Content starts

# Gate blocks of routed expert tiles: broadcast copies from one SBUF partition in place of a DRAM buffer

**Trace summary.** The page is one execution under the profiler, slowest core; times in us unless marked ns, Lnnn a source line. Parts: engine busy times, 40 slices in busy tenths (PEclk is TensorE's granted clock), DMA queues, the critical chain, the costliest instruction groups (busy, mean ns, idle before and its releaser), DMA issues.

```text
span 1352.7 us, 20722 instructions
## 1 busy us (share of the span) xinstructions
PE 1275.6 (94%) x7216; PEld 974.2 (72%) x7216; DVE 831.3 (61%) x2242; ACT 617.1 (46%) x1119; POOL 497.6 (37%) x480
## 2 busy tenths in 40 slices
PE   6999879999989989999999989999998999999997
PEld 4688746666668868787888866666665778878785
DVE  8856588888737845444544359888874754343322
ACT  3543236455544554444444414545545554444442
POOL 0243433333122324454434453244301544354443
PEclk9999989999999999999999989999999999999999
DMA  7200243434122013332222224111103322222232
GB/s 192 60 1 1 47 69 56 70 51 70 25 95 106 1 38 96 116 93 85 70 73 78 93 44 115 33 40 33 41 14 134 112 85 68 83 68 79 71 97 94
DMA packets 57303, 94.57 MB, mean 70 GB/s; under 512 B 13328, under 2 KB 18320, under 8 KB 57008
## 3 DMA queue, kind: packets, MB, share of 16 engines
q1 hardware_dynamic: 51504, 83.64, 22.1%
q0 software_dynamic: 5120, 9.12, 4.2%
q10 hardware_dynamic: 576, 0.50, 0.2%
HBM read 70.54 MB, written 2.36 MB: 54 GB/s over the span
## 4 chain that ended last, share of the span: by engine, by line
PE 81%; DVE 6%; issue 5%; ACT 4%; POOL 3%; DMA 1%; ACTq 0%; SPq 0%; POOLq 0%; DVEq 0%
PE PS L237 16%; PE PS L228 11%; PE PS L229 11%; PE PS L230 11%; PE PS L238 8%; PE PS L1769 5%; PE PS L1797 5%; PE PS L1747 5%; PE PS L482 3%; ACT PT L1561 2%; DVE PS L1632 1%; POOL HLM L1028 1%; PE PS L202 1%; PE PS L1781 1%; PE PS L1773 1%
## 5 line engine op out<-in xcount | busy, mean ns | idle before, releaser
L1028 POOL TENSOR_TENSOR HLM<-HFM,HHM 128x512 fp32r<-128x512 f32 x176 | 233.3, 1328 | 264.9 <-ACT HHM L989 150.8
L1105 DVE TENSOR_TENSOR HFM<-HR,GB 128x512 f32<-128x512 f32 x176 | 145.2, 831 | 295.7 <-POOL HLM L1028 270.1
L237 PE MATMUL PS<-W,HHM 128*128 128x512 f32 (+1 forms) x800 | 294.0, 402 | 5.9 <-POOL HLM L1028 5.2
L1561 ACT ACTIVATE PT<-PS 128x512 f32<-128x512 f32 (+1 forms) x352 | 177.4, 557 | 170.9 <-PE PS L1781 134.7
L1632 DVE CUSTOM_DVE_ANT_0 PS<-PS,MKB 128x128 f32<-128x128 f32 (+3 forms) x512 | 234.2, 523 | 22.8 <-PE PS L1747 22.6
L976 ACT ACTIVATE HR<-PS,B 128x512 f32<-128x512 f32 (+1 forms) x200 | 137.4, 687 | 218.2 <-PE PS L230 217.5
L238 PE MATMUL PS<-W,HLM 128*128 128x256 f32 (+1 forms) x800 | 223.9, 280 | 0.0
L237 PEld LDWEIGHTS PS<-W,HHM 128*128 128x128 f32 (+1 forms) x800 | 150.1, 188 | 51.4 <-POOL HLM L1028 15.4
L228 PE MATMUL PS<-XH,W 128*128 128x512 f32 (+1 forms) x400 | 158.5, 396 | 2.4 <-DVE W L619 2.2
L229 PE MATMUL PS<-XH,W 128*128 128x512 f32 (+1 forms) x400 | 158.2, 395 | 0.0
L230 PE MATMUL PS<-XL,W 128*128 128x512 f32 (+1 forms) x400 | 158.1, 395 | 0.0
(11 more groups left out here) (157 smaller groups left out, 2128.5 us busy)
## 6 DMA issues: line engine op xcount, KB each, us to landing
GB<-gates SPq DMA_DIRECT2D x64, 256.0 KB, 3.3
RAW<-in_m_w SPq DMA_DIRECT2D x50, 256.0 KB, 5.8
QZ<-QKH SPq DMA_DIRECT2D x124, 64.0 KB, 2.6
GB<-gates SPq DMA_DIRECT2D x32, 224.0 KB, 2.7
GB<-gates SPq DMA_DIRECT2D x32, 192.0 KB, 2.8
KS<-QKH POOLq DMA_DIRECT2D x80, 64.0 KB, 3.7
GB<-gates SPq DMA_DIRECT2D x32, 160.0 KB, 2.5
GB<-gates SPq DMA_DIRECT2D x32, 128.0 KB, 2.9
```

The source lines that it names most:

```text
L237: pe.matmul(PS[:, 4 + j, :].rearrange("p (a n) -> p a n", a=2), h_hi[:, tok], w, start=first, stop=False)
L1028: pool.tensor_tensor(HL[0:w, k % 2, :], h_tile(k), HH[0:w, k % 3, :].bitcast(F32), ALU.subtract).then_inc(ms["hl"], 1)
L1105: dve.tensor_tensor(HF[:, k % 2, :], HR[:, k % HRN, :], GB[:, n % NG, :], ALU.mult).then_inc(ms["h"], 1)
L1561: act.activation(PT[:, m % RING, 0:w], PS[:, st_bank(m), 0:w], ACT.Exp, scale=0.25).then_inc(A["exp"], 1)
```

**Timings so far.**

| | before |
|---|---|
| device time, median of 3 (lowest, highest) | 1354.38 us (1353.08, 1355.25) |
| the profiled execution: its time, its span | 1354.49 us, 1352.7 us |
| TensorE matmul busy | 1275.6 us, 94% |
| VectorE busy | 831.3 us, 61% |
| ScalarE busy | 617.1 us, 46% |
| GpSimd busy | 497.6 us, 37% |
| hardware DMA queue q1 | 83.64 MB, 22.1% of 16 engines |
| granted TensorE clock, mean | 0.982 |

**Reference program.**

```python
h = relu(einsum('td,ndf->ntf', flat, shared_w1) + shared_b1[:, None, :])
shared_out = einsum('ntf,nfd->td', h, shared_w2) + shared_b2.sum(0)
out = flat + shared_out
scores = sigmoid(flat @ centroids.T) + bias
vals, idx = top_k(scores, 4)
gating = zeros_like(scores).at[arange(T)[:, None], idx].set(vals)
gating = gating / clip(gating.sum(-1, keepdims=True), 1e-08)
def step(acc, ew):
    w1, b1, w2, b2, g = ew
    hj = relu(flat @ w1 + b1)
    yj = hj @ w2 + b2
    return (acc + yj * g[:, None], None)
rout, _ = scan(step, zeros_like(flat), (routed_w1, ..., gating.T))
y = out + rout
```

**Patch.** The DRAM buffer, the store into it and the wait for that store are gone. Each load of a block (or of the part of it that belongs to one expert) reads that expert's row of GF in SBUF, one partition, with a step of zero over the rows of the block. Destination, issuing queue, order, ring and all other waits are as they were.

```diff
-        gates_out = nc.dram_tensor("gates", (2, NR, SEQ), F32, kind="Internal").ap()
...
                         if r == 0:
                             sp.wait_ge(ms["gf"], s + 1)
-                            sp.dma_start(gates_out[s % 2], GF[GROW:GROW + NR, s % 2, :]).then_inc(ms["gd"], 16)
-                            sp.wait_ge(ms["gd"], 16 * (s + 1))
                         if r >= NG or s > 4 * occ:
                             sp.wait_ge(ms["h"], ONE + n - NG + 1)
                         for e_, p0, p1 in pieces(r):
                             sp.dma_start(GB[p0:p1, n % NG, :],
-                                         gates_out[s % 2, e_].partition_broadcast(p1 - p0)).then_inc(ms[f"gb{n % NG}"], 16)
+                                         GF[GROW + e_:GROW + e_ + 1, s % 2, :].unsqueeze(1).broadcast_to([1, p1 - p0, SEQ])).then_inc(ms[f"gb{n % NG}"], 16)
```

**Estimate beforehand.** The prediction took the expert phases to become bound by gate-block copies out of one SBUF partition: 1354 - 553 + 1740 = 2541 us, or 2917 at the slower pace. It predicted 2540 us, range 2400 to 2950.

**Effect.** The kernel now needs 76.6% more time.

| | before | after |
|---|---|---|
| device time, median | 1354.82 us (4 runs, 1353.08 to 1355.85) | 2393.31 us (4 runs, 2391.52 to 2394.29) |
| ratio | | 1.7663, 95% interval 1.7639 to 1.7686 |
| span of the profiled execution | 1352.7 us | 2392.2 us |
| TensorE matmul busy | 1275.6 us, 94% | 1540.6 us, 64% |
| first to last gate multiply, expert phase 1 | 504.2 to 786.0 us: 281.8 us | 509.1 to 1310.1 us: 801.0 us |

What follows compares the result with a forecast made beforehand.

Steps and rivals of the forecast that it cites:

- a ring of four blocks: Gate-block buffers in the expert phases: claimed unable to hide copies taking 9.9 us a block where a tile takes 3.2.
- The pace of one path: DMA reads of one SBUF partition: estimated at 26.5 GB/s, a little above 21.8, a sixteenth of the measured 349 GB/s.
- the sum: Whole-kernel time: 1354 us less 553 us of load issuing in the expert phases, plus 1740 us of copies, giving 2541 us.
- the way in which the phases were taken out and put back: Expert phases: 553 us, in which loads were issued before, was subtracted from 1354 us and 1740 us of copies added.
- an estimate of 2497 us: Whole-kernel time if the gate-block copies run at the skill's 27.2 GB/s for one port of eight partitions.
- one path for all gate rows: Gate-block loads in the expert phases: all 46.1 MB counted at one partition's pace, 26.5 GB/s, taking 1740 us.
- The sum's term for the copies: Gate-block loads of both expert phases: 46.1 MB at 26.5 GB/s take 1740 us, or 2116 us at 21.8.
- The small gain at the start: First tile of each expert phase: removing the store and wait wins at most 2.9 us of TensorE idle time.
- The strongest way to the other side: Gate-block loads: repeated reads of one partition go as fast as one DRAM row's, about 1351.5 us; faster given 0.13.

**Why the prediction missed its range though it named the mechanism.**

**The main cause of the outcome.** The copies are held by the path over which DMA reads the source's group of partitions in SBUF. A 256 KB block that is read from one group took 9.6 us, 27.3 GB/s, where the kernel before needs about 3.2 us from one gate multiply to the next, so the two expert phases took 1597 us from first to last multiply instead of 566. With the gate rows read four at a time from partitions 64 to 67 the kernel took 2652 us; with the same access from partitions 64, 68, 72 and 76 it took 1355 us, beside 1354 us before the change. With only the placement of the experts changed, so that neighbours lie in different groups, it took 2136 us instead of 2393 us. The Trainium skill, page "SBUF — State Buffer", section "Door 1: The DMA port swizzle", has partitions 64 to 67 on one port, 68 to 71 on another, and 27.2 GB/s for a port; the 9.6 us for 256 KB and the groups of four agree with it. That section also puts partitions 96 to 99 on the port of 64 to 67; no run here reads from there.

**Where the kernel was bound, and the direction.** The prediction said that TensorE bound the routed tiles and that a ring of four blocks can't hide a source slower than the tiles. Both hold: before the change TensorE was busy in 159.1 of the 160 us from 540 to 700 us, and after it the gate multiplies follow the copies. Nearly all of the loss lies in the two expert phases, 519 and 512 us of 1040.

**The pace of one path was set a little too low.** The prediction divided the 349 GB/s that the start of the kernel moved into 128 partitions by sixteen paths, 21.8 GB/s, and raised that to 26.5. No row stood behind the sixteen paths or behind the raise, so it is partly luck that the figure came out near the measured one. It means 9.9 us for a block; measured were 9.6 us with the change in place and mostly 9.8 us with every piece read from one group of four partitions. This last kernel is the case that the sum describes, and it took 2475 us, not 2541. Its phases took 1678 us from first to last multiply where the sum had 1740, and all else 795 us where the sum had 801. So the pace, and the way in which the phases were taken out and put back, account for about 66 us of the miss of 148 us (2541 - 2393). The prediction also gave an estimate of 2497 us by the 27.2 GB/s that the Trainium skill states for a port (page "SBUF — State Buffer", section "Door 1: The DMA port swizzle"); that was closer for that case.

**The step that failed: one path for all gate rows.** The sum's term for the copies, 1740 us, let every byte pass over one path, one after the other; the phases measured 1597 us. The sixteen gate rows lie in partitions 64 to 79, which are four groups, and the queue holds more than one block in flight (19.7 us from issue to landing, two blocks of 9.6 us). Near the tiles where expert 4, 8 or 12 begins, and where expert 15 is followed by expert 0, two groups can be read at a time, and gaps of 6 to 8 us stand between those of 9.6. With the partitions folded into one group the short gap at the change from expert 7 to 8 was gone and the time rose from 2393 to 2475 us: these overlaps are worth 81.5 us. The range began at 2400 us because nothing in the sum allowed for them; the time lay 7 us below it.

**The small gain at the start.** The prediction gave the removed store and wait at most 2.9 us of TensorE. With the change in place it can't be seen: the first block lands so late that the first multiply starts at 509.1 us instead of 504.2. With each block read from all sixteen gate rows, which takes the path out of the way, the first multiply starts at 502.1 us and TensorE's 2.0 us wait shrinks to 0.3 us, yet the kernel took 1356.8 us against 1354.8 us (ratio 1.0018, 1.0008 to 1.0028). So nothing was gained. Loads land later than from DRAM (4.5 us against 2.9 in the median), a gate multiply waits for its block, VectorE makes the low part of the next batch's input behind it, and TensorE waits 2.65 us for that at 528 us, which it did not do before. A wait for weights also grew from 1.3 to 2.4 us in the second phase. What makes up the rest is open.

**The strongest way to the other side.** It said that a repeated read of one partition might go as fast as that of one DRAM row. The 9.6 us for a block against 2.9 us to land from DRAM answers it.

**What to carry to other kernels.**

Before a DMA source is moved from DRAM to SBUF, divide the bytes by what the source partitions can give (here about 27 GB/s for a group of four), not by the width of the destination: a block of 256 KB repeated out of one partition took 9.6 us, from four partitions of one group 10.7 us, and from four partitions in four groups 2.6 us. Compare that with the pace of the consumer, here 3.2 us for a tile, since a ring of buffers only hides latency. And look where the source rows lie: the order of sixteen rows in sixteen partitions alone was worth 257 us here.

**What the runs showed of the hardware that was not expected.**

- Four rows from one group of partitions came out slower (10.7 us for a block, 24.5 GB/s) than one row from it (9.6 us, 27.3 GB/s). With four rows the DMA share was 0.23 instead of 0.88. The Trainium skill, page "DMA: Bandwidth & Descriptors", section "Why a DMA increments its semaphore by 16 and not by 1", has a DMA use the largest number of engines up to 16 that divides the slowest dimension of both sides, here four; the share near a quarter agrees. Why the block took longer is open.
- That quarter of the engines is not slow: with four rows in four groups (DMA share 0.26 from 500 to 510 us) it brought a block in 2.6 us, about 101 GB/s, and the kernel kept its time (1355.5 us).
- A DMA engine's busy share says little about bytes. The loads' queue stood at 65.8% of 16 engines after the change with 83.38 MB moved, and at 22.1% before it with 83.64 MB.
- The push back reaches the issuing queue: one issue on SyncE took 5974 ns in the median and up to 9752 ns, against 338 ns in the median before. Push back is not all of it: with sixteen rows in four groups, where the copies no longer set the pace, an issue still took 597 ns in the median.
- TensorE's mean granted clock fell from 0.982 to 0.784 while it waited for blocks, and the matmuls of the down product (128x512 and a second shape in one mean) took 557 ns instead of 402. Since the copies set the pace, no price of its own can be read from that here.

Content ends

[WHAT NEEDS TO BE DONE]:
With "packets" as the search string, filter the records and return each line that has it.

[RESPONSE TO THE TASK]:
DMA packets 57303, 94.57 MB, mean 70 GB/s; under 512 B 13328, under 2 KB 18320, under 8 KB 57008
## 3 DMA queue, kind: packets, MB, share of 16 engines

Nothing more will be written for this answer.